If using a local OTel Collector (VM), use:
export OTEL_EXPORTER_OTLP_ENDPOINT="http://localhost:4318"
# Do not set OTEL_EXPORTER_OTLP_HEADERS
Add these environment variables to your deployment manifest:
env:
- name: OTEL_EXPORTER_OTLP_ENDPOINT
value: 'https://ingest.<region>.signoz.cloud:443'
- name: OTEL_EXPORTER_OTLP_HEADERS
value: 'signoz-ingestion-key=<SIGNOZ_INGESTION_KEY>'
- name: OTEL_SERVICE_NAME
value: 'nodejs-console-app'
Replace the following:
<region>: Your SigNoz Cloud region.<SIGNOZ_INGESTION_KEY>: Your SigNoz ingestion key.
Avoiding Duplicate Logs
If using the k8s-infra chart (which auto-collects container logs), disable log collection for this application to prevent duplicates.
Create a Dockerfile in your project root:
FROM node:20-alpine
WORKDIR /app
# Copy package files
COPY package*.json ./
# Install dependencies
RUN npm install
# Copy instrumentation files and application code
COPY logger.js ./
COPY console-instrumentation.js ./
COPY . .
# Set OpenTelemetry environment variables
ENV OTEL_EXPORTER_OTLP_ENDPOINT="https://ingest.<region>.signoz.cloud:443"
ENV OTEL_EXPORTER_OTLP_HEADERS="signoz-ingestion-key=<SIGNOZ_INGESTION_KEY>"
ENV OTEL_SERVICE_NAME="nodejs-console-app"
# Expose application port
EXPOSE 3000
# Start the application
CMD ["node", "index.js"]
Build and run the container:
# Build the image
docker build -t nodejs-console-app .
# Run the container
docker run -p 3000:3000 nodejs-console-app
Replace the placeholders in the Dockerfile:
<region>: Your SigNoz Cloud region.<SIGNOZ_INGESTION_KEY>: Ingestion key for your SigNoz Cloud, see Ingestion Keys.

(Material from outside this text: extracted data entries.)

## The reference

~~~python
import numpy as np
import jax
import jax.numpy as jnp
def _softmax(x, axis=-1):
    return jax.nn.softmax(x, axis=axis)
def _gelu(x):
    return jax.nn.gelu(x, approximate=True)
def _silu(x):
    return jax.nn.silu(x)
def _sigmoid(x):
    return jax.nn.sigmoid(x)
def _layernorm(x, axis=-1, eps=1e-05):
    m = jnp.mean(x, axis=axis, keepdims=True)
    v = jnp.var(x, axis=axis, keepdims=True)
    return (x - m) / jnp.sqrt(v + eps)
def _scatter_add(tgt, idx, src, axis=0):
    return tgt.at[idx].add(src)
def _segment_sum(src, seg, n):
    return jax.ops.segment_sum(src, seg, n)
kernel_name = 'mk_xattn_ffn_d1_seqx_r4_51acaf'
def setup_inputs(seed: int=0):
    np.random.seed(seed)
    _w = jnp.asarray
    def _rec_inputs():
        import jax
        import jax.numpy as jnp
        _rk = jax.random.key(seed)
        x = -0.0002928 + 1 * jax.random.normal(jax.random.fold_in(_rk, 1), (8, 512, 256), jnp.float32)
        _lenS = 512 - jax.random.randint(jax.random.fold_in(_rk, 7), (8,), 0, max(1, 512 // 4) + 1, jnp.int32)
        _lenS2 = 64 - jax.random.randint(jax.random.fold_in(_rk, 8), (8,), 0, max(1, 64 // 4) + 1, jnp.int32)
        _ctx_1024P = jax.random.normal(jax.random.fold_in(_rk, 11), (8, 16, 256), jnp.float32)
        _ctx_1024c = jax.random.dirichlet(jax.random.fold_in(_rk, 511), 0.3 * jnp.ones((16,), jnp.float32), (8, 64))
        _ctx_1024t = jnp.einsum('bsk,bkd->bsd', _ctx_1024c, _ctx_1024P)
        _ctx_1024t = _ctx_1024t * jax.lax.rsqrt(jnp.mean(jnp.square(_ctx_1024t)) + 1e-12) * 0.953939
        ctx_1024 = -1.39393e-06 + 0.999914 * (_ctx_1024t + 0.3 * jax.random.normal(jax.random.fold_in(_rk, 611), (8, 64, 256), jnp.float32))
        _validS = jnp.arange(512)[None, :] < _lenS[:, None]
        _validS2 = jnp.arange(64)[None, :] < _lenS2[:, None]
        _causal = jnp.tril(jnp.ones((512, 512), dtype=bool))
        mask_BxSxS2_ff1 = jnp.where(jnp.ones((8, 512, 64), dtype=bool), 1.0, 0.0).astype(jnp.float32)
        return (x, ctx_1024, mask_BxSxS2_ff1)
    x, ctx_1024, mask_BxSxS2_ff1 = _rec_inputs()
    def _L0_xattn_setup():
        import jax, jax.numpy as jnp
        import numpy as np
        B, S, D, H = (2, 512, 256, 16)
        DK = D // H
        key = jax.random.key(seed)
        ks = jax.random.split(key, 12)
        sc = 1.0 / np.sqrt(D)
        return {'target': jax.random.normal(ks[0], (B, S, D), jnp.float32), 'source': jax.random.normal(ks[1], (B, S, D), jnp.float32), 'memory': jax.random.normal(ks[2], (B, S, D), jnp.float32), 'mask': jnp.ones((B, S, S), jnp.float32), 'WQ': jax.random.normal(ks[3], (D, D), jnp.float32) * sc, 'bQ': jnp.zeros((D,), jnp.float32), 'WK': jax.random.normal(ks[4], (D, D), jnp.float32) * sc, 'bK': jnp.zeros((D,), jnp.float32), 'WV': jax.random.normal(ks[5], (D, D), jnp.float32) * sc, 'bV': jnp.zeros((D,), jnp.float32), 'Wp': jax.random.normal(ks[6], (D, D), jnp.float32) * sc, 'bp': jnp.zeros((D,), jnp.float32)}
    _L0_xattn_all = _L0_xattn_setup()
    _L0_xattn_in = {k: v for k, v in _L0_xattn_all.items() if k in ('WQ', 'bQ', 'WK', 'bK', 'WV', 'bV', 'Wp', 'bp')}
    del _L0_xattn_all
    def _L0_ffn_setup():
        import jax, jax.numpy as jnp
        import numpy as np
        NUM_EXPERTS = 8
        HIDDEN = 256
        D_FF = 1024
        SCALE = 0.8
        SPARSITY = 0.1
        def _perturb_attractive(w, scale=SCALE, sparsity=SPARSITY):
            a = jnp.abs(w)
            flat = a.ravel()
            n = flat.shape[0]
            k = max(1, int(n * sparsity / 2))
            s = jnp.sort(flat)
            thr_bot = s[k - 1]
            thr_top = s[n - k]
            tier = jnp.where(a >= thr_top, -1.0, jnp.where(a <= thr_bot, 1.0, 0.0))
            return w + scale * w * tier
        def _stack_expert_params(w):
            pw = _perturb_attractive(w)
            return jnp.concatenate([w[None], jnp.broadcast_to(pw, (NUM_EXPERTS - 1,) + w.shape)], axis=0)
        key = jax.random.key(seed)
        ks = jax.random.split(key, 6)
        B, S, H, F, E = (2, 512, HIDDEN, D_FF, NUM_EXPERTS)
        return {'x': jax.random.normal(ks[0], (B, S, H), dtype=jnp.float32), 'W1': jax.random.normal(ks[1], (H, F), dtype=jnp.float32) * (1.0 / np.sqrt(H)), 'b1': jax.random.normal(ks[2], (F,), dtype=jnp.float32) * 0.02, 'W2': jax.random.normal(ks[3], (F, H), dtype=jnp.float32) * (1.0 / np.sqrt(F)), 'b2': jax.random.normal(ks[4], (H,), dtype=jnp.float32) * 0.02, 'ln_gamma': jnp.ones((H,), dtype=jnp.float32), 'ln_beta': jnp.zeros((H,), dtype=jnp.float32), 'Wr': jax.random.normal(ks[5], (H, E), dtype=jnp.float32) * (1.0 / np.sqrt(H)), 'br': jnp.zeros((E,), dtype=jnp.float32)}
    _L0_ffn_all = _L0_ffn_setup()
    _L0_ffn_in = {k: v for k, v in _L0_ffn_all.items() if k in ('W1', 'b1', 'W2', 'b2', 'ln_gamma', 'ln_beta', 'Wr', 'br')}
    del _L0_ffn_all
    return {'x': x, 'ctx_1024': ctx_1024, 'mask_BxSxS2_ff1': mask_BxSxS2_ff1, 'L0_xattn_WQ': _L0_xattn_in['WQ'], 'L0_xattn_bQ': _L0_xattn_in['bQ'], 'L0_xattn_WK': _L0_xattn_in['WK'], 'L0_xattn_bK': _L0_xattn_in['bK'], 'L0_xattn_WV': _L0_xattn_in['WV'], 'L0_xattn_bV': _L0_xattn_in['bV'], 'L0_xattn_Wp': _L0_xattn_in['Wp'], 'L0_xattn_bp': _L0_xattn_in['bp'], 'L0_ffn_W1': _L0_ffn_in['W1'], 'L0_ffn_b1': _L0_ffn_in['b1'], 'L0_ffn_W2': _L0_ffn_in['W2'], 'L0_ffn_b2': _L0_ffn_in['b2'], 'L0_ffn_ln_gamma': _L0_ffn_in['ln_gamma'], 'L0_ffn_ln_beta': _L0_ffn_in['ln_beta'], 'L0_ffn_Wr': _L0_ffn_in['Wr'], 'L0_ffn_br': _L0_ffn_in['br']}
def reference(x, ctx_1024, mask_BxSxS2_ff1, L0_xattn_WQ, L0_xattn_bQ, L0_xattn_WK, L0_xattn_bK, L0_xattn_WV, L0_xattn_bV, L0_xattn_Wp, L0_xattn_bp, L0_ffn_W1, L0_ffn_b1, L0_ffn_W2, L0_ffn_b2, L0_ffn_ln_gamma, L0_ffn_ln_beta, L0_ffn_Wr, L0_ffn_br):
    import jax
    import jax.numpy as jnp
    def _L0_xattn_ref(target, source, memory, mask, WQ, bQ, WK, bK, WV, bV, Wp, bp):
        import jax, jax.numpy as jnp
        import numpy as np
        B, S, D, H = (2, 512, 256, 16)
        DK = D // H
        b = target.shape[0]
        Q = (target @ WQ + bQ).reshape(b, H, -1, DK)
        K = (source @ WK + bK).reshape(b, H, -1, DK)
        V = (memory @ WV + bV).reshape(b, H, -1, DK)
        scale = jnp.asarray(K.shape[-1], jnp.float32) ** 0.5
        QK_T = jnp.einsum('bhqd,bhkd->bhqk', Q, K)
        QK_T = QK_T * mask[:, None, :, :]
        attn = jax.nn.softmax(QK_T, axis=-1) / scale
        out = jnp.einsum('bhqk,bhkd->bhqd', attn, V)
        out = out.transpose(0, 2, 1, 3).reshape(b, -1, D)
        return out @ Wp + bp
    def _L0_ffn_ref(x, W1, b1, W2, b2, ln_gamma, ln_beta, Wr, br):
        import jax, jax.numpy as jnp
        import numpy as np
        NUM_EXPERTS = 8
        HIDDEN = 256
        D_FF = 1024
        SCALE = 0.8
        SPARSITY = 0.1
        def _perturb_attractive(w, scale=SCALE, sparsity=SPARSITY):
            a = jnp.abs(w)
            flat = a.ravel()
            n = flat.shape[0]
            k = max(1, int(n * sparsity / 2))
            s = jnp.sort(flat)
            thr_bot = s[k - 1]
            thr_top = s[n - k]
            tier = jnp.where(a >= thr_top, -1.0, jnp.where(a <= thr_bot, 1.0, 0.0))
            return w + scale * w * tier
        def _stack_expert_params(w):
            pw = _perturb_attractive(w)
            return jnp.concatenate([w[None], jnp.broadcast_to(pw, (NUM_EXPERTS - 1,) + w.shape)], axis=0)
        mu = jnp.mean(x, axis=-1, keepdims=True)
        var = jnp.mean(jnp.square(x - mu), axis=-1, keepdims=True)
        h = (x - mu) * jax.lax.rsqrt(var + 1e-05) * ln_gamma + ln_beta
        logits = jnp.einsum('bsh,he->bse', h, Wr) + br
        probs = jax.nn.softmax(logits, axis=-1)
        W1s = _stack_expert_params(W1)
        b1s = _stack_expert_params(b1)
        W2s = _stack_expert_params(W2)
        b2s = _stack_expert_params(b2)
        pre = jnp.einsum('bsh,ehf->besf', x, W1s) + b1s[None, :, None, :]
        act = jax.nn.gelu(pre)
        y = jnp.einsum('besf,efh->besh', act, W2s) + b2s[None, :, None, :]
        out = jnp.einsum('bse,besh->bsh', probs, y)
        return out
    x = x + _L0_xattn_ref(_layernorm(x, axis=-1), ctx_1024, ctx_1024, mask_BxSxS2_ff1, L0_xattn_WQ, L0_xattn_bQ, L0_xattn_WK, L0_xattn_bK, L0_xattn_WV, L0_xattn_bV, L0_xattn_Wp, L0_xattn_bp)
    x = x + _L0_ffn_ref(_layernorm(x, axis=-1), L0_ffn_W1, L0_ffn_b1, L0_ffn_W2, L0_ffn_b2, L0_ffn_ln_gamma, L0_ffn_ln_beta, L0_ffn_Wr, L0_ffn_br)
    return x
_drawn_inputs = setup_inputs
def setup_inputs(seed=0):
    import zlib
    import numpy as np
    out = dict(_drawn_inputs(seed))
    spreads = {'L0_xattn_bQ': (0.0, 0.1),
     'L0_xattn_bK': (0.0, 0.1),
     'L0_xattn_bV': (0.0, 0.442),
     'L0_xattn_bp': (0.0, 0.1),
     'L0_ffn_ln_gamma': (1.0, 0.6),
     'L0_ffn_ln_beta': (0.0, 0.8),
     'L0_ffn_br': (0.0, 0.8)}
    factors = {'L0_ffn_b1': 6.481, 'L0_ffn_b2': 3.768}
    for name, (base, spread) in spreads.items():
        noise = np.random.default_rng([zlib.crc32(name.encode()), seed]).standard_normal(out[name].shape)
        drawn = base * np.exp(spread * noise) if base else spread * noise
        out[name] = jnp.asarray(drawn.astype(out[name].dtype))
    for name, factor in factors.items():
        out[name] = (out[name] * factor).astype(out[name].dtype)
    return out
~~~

Set environment variables in PowerShell:
$env:OTEL_EXPORTER_OTLP_ENDPOINT = "https://ingest.<region>.signoz.cloud:443"
$env:OTEL_EXPORTER_OTLP_HEADERS = "signoz-ingestion-key=<SIGNOZ_INGESTION_KEY>"
$env:OTEL_SERVICE_NAME = "nodejs-console-app"
Replace the placeholders:
<region>: Your SigNoz Cloud region.<SIGNOZ_INGESTION_KEY>: Ingestion key for your SigNoz Cloud, see Ingestion Keys.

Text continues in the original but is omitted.